妊娠中のサプリ選びは慎重に

妊娠中・授乳中は、赤ちゃんへの影響を考えるとサプリメントの選択には特別な注意が必要です。「自然由来だから安心」「食品だから大丈夫」という思い込みは危険です。必ず医師・産婦人科医に相談したうえで使用することが大前提となります。

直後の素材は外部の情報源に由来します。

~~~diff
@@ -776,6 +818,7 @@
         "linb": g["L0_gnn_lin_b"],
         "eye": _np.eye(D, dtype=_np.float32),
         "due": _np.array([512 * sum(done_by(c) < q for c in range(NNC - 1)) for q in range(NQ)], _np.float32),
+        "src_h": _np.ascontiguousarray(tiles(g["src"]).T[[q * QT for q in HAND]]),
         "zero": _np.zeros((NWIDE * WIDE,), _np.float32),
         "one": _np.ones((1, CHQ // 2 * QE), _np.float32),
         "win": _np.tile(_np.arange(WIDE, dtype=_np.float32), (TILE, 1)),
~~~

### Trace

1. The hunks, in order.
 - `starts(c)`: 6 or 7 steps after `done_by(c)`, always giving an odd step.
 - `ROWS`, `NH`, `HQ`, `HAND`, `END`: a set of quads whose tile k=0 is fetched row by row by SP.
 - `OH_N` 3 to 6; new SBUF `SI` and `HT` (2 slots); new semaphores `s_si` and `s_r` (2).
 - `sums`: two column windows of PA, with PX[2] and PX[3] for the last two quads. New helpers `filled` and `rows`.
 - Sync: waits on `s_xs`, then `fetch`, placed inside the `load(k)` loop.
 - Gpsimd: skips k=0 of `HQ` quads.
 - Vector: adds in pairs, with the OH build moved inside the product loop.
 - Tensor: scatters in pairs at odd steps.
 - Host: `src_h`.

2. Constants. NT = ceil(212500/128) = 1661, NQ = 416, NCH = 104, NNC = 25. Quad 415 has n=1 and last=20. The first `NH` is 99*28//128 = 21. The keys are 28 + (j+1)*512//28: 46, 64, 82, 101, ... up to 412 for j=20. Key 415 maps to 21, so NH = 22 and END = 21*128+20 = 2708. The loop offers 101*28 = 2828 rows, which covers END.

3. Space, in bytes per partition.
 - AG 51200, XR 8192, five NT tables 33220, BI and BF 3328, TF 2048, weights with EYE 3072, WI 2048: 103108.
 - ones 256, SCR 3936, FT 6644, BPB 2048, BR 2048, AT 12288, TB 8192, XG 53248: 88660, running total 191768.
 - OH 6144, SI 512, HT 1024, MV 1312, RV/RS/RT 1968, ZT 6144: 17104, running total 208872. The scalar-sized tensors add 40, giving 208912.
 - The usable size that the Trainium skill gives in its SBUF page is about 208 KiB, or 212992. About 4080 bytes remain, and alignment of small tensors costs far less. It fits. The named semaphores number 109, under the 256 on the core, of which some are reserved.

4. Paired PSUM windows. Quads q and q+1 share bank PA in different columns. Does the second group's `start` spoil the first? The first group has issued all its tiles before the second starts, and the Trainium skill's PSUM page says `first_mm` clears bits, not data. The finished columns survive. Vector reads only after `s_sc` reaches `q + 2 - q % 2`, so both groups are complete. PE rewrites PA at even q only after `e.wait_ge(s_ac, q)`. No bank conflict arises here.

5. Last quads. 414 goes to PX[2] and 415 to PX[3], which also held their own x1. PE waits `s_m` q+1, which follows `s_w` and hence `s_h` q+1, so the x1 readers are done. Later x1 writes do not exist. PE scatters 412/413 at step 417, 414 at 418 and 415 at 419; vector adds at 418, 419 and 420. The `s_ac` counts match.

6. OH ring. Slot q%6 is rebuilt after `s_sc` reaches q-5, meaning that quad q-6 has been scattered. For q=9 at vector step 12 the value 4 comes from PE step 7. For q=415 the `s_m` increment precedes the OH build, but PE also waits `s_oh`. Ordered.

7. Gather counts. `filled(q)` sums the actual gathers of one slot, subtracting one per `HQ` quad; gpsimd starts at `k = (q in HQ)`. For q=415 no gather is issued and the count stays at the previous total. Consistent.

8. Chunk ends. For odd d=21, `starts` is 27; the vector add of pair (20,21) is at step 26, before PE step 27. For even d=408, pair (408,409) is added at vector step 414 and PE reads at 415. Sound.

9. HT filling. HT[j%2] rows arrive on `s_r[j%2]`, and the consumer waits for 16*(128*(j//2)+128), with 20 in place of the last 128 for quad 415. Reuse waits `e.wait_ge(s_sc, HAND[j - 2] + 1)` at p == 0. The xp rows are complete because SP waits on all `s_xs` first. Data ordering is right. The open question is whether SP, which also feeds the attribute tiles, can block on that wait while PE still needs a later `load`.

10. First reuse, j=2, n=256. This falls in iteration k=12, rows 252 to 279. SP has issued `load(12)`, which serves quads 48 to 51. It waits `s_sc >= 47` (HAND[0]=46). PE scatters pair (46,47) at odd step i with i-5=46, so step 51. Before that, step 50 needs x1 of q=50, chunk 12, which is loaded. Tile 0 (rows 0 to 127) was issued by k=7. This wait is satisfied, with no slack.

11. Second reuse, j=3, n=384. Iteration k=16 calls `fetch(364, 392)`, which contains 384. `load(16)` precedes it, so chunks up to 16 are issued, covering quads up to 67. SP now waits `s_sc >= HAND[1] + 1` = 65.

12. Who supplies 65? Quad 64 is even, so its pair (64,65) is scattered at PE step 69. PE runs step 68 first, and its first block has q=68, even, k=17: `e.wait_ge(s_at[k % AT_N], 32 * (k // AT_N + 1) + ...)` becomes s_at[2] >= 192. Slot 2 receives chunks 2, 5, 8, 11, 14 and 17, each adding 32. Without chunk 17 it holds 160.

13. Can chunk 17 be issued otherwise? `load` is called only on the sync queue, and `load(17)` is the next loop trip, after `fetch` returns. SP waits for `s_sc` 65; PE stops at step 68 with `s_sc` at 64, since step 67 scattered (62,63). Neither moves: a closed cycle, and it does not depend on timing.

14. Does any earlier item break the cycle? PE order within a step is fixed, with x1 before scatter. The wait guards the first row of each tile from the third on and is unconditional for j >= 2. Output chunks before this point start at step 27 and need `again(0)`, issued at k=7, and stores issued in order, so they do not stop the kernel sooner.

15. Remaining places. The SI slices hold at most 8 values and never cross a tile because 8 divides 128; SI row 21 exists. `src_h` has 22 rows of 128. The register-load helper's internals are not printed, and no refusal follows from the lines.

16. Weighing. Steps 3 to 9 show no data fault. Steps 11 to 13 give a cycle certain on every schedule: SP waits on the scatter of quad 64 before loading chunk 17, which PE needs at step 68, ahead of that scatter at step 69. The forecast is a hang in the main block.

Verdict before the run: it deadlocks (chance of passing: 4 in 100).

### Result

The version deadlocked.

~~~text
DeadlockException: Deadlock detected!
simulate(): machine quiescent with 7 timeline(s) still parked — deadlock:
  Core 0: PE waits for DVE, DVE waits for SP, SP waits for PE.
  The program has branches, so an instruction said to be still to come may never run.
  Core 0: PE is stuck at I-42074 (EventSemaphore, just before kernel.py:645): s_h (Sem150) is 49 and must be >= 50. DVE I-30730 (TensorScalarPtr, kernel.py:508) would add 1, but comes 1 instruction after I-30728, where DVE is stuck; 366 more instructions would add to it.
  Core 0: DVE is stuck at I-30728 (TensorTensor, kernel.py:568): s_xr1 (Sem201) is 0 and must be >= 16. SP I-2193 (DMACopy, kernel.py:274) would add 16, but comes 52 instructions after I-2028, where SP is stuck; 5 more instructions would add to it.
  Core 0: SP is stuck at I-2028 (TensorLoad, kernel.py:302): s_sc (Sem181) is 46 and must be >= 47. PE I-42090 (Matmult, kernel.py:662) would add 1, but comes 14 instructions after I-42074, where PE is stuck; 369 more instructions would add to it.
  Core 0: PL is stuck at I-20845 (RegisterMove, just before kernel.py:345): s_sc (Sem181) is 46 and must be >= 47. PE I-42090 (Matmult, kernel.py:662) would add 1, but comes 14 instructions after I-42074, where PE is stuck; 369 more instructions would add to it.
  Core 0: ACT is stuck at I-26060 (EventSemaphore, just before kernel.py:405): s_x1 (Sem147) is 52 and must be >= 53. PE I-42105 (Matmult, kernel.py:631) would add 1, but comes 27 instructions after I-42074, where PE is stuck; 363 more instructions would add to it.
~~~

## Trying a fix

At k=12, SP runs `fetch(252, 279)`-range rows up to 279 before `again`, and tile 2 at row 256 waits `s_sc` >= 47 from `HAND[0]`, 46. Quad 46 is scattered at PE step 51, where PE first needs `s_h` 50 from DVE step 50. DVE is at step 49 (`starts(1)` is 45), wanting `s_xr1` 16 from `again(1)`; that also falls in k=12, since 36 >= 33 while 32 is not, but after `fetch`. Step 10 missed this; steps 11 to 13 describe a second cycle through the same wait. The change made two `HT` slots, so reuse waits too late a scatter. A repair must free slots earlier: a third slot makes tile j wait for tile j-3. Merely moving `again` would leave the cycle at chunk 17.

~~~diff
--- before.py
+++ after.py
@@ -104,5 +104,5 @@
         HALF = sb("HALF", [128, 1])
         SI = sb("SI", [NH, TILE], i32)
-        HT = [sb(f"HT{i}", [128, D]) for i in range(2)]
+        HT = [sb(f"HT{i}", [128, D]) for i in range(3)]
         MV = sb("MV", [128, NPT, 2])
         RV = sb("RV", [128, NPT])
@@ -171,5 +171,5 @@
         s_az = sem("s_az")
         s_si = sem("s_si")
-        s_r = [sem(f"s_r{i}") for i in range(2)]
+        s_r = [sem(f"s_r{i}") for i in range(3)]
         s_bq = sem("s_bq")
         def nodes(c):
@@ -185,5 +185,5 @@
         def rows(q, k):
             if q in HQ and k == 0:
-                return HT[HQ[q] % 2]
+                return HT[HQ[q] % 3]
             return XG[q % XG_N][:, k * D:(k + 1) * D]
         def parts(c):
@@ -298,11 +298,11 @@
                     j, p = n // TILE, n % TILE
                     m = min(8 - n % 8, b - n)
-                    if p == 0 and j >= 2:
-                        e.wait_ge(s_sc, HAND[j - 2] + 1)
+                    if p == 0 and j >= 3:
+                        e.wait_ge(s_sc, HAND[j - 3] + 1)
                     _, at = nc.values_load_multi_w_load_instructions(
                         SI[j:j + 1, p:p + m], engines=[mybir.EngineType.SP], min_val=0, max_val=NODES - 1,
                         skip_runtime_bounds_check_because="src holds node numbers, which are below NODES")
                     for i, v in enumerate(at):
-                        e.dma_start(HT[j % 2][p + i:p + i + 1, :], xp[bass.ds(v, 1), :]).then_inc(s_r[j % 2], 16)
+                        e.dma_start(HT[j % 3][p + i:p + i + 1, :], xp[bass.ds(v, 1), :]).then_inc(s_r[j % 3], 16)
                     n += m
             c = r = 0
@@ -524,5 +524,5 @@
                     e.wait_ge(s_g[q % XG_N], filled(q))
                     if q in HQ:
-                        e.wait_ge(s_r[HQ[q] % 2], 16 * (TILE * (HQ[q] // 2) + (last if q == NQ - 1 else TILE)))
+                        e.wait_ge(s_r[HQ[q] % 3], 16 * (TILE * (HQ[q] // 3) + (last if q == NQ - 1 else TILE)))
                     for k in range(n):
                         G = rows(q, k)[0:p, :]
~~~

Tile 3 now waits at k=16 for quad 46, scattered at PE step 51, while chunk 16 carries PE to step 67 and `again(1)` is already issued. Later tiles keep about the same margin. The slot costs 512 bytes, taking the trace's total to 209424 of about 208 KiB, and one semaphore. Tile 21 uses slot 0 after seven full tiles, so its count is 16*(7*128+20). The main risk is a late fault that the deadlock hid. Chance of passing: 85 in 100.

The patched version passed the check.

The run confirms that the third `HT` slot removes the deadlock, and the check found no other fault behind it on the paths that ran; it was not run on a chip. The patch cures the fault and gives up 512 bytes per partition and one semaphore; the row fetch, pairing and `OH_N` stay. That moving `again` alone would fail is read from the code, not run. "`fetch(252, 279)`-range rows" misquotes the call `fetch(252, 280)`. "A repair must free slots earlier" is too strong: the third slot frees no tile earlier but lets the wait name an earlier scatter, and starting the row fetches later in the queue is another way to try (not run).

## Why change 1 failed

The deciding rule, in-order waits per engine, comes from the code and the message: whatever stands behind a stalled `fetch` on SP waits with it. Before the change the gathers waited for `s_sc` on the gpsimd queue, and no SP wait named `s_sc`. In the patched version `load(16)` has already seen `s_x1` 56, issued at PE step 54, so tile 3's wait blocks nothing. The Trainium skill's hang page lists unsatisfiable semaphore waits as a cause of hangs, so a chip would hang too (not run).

このページでは、一般的に妊娠中・授乳中に推奨される成分と、避けるべき成分についての基礎知識をご紹介します。

妊娠中に積極的に摂りたい栄養素

① 葉酸(フォリックアシッド)

妊娠初期に特に重要とされる栄養素です。厚生労働省は、妊娠を計画している女性・妊娠初期の女性に対して、食事に加えてサプリメントから1日400μgの葉酸を摂取することを推奨しています(神経管閉鎖障害のリスク低減のため)。妊娠に気づく前から摂り始めることが推奨されています。

② 鉄分

妊娠中は血液量が増加し、赤ちゃんへの鉄供給も必要なため、鉄分不足(鉄欠乏性貧血)になりやすい時期です。食事だけでは不足する場合、医師の指示のもと鉄サプリを使用します。

③ カルシウム・ビタミンD

赤ちゃんの骨・歯の形成に欠かせない栄養素です。ビタミンDはカルシウムの吸収を助けるため、セットで意識することが大切です。

④ DHA・EPA(オメガ3脂肪酸)

赤ちゃんの脳・神経の発達に関与するとされています。魚の摂取が難しい場合、藻類由来のDHAサプリが選択肢になります。

妊娠中・授乳中に避けるべき成分

成分・素材 注意が必要な理由
ビタミンA(レチノール)の大量摂取 過剰摂取は胎児の奇形リスクとの関連が指摘されています
ハーブ系成分(センナ・アロエ・ブラックコホシュなど) 子宮収縮作用や流産・早産のリスクが報告されているものがあります
カフェインの高濃度サプリ 過剰なカフェインは胎児の発育に影響する可能性があります
ダイエット目的の脂肪燃焼系サプリ 成分の安全性が妊娠中に検証されていないものが多い
イソフラボンの高用量サプリ ホルモンへの影響が懸念されます

産後・授乳中のサプリについて

産後も赤ちゃんへの栄養は母乳を通じて受け渡されるため、授乳中も服用するサプリには注意が必要です。産後は疲労回復・鉄補給・カルシウム補給が特に重要になります。

  • 葉酸:授乳中も継続摂取を推奨する医師が多い
  • 鉄分:産後出血や授乳による消耗を補うため引き続き必要なことがある
  • ビタミンD:母乳栄養の赤ちゃんはビタミンD不足になりやすいため、母親側の摂取も大切

妊娠中のダイエットサプリ使用はNG

妊娠中の過度なカロリー制限や脂肪燃焼系サプリの使用は、赤ちゃんの発育に悪影響を与える可能性があります。妊娠中はダイエット目的のサプリ使用を避け、必要な栄養をしっかり摂ることを優先しましょう。体重管理については産婦人科医の指示に従ってください。

まとめ

妊娠中・授乳中のサプリメント服用は、「良かれ」と思っても赤ちゃんに影響することがあります。自己判断は避け、必ず医師・産婦人科医に相談してから使用することが何より大切です。葉酸・鉄・カルシウムなどの基本栄養素を適切な量で摂ることを意識しましょう。